Toplumumuzda ‘’Feminizm’’, ‘’Feminist’’, ‘’Feminist Psikoloji’’ gibi kavramlar kullanıldığında genelde akıllarda olumlu düşünceler canlanmıyor. Bu savı destekler nitelikte birçok sokak röportajını dinleme fırsatına sahibiz ve benim en çok dikkatimi çeken videoyu sizler için buraya ekliyorum (https://www.youtube.com/watch?v=3UTDtO6GA-U). Bu yazıda asıl amacım ‘’Feminist Psikoloji Nedir?’’ başlığını açmak. Bu başlığı açmadan önce sizlere ‘’Feminizm Nedir? & Feminist Kime Denir?’’ konularını da açıklamak isterim.

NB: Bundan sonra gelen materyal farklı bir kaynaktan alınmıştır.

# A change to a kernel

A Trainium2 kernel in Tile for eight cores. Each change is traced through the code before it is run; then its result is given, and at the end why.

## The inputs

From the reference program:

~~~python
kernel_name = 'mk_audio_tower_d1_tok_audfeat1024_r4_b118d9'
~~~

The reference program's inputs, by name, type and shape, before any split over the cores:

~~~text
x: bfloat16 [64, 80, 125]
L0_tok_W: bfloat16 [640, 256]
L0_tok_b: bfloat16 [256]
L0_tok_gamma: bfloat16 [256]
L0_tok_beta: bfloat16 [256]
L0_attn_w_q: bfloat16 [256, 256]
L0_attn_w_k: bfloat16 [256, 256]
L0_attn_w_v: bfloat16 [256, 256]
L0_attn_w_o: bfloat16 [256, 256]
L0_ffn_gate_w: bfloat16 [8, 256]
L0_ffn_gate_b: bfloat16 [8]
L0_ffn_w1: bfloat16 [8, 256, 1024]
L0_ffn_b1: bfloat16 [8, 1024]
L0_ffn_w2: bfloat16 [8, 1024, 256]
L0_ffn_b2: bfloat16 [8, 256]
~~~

     Literatürede Feminizm toplumda algılandığı gibi erkek düşmanlığı veya kadın üstünlüğü olarak tanımlanmıyor. Feminizm, 1850’li yıllarda İngiltere de seçimlerde kadınların oy hakkının bulunmaması, seçme ve seçilme hakkına sahip olmaması, eğitim alanında erkeklerle eşit haklara sahip olmaması, legal evlilikler gerçekleştirme haklarının olmaması üzerine Mary Wollstonecraft (İlk Feminist Kadın) tarafından kadın ve erkeğin eşit haklara sahip olması ve eşit muamele görmeleri gerektiği ilkesiyle ortaya çıkmış, birçok farklı alt bakış acısı olan (liberal feminizm, marxist feminizm gibi..) bir eşitlikçi kadın hareketidir (Helgeson, 2017). TDK’de ise feminizm kelimesinin tanımı su şekilde geçer; ‘’Toplumda kadının haklarını çoğaltma, erkeğinkiler düzeyine çıkarma, eşitlik sağlama amacını güden düşünce akımı, kadın hareketi.’’ Sanılanın aksine üstünlüğü değil eşitliği amaçlayan bu hareketi benimseyen, kadın ve erkeğin hayatın her alanında eşit haklara sahip olması gerektiğini düşünen her kişiye feminist diyebiliriz. Feminist olmak günlük hayatta cinsiyet, yaş, dil, din, ırk ayırt etmeksizin eşitliği savunan her bireyin kimliği olarak can buluyor (Helgeson, 2017). Peki feminist psikolojinin feminizm ’den farkı nedir? Neden ortaya çıkmıştır?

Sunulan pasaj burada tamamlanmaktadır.